Filter the data for "again" and copy matching lines.

Dataset excerpts
*** Block opens ***
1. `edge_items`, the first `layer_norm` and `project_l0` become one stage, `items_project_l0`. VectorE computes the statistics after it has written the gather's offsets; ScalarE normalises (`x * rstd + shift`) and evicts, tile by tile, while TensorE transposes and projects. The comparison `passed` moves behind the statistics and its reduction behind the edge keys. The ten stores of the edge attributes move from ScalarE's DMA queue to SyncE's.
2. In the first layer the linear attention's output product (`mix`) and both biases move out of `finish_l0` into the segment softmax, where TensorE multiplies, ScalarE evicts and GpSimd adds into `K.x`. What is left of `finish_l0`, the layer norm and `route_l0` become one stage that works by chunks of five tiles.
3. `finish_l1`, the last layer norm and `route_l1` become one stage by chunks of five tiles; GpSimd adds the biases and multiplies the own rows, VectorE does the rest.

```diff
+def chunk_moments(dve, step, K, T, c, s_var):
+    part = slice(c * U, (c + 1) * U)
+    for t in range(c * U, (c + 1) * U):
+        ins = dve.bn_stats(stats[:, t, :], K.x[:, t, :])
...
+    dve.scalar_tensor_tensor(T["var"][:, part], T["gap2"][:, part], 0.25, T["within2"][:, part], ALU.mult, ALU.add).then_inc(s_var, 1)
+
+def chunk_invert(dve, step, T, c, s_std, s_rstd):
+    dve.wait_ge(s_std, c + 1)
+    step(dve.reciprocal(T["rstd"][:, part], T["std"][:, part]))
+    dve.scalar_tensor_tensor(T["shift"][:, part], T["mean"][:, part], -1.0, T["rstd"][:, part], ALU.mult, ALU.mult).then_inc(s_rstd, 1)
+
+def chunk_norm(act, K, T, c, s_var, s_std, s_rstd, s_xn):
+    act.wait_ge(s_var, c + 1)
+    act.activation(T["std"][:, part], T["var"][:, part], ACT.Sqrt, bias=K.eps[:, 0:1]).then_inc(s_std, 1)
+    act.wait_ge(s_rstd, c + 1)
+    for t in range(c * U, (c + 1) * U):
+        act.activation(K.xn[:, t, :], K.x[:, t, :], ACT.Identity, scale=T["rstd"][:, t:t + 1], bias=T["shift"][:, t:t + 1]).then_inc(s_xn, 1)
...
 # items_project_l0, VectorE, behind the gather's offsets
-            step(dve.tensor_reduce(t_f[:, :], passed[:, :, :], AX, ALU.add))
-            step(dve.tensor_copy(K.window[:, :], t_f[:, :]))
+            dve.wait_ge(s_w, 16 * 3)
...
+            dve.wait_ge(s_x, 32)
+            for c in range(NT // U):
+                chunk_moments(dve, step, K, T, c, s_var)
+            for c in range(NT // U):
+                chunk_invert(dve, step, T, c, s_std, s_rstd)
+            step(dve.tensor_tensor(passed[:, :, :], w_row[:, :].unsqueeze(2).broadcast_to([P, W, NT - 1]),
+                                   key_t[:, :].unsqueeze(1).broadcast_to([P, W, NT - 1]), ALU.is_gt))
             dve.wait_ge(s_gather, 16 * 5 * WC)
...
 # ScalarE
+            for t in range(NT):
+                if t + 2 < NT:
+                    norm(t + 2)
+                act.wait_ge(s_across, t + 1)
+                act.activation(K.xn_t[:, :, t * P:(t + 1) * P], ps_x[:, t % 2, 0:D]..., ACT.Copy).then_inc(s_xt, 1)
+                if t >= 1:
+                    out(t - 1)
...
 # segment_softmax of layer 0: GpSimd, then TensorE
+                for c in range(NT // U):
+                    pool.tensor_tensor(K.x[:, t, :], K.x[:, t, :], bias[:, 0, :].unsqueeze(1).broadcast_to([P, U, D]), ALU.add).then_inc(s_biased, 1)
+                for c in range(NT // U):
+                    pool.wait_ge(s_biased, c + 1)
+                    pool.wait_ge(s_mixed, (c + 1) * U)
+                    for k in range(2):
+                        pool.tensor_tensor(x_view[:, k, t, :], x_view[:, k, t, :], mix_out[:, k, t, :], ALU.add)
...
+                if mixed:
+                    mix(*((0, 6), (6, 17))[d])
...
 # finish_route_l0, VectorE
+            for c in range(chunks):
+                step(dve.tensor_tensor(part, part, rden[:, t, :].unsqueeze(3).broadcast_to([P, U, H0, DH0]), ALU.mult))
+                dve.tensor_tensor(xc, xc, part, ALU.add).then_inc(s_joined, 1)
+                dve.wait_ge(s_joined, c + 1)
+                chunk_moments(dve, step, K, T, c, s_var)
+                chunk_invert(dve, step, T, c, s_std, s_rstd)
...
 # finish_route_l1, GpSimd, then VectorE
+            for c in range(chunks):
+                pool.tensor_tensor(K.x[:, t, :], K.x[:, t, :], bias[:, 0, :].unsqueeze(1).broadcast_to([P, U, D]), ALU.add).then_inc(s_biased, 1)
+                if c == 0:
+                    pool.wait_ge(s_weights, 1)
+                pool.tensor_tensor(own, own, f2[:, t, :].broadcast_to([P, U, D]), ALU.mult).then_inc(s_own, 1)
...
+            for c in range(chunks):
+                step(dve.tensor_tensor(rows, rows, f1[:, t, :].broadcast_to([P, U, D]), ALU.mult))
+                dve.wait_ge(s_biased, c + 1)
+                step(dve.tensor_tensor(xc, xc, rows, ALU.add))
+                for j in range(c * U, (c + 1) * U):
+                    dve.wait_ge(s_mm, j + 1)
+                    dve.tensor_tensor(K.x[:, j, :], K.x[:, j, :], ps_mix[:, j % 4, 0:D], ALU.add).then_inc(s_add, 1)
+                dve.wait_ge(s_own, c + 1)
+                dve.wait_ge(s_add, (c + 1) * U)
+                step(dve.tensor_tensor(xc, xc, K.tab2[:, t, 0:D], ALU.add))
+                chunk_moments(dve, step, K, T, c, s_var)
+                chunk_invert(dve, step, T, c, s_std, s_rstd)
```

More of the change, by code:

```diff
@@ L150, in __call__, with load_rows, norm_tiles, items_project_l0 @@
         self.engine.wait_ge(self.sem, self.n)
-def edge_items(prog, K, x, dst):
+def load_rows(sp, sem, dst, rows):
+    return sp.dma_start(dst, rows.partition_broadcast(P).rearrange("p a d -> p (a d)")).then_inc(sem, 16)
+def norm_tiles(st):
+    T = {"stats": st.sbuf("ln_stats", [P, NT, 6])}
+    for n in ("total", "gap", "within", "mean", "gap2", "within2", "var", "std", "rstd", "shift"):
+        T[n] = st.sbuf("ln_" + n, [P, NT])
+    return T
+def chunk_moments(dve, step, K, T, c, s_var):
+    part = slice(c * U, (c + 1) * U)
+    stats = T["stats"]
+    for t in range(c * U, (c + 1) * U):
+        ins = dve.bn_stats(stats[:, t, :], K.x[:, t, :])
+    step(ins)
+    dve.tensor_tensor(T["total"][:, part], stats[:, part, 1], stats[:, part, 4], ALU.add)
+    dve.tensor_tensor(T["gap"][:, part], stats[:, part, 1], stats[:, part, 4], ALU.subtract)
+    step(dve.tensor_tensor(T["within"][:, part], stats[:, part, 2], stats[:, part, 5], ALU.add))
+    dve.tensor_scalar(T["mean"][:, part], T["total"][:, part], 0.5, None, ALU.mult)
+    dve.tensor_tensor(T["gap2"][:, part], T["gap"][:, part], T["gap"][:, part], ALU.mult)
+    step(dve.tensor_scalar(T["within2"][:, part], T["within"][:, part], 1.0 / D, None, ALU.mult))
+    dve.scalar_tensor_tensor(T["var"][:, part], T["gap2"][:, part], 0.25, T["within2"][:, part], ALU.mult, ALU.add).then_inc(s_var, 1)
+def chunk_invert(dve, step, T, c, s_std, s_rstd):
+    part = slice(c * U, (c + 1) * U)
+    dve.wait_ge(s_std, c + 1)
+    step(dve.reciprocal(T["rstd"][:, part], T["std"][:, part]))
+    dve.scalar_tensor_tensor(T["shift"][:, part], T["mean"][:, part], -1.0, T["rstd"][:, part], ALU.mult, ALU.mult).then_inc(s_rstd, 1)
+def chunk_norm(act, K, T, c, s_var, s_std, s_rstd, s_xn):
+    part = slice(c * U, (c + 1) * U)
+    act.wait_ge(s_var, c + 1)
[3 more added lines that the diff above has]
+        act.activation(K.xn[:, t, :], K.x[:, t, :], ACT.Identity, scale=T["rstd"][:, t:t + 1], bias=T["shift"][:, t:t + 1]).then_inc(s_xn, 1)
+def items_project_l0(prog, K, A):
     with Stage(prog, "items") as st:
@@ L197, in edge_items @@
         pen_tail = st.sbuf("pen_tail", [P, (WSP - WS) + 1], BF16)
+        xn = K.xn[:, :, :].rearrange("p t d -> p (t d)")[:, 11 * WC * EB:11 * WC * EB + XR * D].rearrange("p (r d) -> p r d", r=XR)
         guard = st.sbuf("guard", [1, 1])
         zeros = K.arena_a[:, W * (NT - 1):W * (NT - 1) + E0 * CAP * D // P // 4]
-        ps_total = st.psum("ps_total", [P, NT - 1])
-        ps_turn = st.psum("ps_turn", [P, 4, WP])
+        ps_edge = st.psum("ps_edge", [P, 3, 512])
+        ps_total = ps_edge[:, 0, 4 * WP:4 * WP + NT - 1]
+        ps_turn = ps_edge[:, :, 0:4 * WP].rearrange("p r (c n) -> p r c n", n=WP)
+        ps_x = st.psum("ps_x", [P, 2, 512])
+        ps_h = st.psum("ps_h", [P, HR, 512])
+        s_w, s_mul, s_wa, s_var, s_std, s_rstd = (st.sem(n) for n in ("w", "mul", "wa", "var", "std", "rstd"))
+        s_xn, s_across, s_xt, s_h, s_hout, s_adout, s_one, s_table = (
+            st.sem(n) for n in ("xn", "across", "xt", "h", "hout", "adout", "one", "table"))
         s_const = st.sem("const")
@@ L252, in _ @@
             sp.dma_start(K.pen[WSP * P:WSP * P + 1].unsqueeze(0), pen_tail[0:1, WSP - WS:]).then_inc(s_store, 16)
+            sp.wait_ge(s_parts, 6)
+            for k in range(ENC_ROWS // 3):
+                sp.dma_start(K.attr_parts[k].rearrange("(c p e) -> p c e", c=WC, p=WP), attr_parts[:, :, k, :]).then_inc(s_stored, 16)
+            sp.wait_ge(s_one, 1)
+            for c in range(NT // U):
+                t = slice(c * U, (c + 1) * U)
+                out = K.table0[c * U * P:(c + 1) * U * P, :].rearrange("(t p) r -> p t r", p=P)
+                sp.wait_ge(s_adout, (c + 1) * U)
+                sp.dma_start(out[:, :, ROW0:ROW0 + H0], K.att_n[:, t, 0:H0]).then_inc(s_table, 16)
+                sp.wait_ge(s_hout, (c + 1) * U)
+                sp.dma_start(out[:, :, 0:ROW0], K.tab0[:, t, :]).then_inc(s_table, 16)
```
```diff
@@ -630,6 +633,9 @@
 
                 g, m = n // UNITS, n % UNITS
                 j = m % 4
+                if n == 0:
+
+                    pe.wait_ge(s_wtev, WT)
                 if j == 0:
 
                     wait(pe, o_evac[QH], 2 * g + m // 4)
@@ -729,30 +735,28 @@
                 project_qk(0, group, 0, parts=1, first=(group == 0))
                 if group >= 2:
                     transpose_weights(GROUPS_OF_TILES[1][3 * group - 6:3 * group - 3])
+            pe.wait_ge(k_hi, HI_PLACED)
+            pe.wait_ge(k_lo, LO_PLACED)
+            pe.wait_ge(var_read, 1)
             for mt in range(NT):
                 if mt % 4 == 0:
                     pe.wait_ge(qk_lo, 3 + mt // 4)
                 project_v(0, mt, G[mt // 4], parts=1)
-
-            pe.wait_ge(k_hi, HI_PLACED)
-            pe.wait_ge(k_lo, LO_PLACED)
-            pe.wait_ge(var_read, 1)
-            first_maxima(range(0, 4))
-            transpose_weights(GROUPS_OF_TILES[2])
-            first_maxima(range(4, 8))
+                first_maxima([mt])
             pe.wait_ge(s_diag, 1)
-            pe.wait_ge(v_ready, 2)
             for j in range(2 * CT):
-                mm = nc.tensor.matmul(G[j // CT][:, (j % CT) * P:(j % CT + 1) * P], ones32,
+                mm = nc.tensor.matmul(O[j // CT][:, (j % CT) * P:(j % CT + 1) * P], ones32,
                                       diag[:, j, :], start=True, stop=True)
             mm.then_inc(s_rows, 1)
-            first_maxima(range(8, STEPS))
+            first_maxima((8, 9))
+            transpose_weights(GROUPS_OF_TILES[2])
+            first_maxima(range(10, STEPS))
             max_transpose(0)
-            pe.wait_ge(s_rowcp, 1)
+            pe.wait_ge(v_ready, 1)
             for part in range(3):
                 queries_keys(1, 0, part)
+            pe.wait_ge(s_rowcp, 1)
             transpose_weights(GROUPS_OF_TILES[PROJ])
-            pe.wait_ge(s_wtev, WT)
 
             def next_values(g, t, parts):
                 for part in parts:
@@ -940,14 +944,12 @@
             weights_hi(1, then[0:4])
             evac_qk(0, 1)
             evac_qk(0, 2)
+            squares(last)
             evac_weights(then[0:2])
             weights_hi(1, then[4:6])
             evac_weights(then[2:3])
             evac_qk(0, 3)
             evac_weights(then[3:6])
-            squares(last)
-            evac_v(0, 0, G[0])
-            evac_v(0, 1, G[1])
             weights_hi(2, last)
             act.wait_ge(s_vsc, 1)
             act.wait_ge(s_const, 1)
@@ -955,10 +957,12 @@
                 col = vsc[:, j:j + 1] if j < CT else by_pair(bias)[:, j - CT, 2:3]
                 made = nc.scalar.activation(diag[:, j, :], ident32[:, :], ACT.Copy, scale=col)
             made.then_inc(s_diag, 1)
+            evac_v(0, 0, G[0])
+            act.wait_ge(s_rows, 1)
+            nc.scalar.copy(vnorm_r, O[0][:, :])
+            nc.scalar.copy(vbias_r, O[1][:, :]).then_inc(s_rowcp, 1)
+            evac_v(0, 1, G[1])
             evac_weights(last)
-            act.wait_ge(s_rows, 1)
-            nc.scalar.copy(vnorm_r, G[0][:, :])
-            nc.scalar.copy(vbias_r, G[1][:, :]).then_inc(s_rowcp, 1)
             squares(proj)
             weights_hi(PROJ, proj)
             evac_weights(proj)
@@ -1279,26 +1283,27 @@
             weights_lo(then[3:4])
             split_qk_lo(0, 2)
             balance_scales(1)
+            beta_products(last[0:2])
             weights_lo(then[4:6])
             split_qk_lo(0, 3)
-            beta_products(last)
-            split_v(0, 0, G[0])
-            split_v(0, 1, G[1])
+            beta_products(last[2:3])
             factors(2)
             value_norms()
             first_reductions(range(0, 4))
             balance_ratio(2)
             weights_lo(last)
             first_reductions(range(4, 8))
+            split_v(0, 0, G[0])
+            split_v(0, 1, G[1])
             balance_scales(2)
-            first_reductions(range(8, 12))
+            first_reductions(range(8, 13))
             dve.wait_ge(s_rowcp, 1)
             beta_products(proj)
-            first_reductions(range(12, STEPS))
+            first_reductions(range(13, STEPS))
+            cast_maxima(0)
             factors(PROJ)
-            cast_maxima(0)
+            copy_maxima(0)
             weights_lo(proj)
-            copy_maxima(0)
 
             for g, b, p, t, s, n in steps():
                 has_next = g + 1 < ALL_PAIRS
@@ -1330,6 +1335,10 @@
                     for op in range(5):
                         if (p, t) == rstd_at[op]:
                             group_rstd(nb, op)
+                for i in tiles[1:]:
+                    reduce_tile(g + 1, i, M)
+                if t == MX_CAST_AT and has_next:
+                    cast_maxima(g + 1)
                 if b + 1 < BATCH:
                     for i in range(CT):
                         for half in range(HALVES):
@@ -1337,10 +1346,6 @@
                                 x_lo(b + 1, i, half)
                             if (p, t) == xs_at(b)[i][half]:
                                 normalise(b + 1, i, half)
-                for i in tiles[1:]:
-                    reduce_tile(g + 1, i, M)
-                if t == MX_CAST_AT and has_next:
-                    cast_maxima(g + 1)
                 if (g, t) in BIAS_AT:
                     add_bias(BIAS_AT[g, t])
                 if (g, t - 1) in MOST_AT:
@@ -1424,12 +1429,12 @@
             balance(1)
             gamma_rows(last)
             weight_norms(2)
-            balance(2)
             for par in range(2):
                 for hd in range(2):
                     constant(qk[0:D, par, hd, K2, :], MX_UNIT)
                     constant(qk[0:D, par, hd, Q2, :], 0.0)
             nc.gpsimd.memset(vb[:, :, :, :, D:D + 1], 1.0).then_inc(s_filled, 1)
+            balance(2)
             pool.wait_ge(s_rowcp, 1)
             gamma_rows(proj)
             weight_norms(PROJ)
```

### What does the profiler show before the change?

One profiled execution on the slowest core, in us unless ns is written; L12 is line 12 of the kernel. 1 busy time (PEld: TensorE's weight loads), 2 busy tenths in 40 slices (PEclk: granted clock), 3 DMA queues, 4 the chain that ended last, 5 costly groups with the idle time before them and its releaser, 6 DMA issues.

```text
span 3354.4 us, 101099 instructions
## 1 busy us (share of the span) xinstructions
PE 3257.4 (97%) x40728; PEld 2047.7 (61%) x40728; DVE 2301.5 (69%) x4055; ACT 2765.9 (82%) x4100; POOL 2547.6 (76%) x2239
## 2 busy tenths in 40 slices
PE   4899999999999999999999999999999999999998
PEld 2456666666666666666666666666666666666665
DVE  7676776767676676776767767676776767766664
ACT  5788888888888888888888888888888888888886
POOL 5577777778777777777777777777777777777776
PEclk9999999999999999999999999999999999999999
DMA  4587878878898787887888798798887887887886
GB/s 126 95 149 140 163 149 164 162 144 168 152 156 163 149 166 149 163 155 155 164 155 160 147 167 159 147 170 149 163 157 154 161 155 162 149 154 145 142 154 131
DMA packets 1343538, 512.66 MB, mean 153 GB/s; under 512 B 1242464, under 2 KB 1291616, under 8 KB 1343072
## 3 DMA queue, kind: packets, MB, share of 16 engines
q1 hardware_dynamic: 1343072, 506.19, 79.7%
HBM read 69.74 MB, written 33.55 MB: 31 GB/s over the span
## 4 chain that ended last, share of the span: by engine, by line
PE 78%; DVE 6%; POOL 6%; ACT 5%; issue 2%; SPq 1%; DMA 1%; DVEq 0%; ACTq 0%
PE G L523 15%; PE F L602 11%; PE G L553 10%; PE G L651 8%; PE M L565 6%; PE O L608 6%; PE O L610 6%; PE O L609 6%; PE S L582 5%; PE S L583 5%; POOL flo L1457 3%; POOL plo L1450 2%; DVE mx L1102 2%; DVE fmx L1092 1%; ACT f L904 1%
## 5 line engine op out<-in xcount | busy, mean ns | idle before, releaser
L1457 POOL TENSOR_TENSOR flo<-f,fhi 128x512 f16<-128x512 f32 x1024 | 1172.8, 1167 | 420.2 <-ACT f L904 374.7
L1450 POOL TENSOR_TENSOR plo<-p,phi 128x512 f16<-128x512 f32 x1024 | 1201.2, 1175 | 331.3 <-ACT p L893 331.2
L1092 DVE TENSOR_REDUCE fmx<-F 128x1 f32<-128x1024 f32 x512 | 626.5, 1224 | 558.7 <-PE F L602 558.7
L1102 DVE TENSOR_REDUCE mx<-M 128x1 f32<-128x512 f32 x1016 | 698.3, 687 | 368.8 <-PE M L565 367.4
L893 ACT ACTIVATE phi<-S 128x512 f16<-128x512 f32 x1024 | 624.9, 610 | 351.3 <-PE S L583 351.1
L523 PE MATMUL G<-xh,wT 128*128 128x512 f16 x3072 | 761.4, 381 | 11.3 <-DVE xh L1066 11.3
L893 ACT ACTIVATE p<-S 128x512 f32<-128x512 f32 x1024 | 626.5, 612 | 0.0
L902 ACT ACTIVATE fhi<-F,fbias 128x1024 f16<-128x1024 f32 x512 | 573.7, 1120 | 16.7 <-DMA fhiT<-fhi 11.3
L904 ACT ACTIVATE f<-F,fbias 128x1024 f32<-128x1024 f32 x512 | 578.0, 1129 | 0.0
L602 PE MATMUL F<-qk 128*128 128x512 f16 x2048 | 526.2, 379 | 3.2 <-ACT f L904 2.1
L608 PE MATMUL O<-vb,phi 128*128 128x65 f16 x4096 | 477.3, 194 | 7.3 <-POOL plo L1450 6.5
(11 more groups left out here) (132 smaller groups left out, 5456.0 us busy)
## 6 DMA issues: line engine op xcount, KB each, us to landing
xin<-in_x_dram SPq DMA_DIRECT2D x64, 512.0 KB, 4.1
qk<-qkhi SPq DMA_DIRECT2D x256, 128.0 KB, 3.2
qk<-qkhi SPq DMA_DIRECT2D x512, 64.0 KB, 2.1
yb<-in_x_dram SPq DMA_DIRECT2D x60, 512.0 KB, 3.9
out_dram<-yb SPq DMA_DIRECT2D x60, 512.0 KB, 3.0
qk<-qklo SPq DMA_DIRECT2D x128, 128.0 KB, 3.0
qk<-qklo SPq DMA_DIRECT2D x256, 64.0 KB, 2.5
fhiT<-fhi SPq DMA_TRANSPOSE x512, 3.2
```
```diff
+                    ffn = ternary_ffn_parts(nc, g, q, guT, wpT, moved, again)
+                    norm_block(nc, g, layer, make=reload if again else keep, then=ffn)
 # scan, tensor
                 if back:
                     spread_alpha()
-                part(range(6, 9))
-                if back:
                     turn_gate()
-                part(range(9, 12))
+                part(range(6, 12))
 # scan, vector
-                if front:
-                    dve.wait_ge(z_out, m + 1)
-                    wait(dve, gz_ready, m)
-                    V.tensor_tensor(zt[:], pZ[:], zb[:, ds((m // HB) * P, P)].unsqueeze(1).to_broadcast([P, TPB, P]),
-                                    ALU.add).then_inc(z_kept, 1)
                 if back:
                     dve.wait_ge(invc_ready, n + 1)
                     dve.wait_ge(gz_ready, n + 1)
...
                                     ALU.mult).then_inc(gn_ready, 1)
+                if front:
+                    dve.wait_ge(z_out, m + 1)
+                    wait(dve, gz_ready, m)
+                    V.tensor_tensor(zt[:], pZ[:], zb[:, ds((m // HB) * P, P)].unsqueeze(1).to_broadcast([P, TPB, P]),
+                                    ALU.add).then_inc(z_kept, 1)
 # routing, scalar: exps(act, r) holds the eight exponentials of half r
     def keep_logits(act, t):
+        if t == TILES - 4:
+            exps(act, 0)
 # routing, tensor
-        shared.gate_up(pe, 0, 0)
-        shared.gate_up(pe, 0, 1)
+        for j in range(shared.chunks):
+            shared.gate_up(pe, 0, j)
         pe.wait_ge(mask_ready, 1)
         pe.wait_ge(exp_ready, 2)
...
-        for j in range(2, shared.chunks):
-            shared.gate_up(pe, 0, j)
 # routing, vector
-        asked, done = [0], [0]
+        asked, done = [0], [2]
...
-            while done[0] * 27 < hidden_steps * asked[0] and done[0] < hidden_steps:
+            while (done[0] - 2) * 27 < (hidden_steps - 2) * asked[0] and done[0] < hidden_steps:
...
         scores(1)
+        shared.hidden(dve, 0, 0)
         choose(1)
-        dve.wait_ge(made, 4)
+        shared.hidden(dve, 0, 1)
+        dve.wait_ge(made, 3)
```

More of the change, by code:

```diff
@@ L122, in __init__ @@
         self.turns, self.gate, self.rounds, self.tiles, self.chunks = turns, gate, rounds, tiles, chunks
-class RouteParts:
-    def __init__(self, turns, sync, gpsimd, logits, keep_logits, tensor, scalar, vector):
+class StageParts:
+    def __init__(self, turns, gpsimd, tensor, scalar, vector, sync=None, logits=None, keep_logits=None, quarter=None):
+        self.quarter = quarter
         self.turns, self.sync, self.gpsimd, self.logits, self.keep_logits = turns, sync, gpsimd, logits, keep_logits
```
*** Block closes ***
◆ Answer to the problem ◆
+                    ffn = ternary_ffn_parts(nc, g, q, guT, wpT, moved, again)
+                    norm_block(nc, g, layer, make=reload if again else keep, then=ffn)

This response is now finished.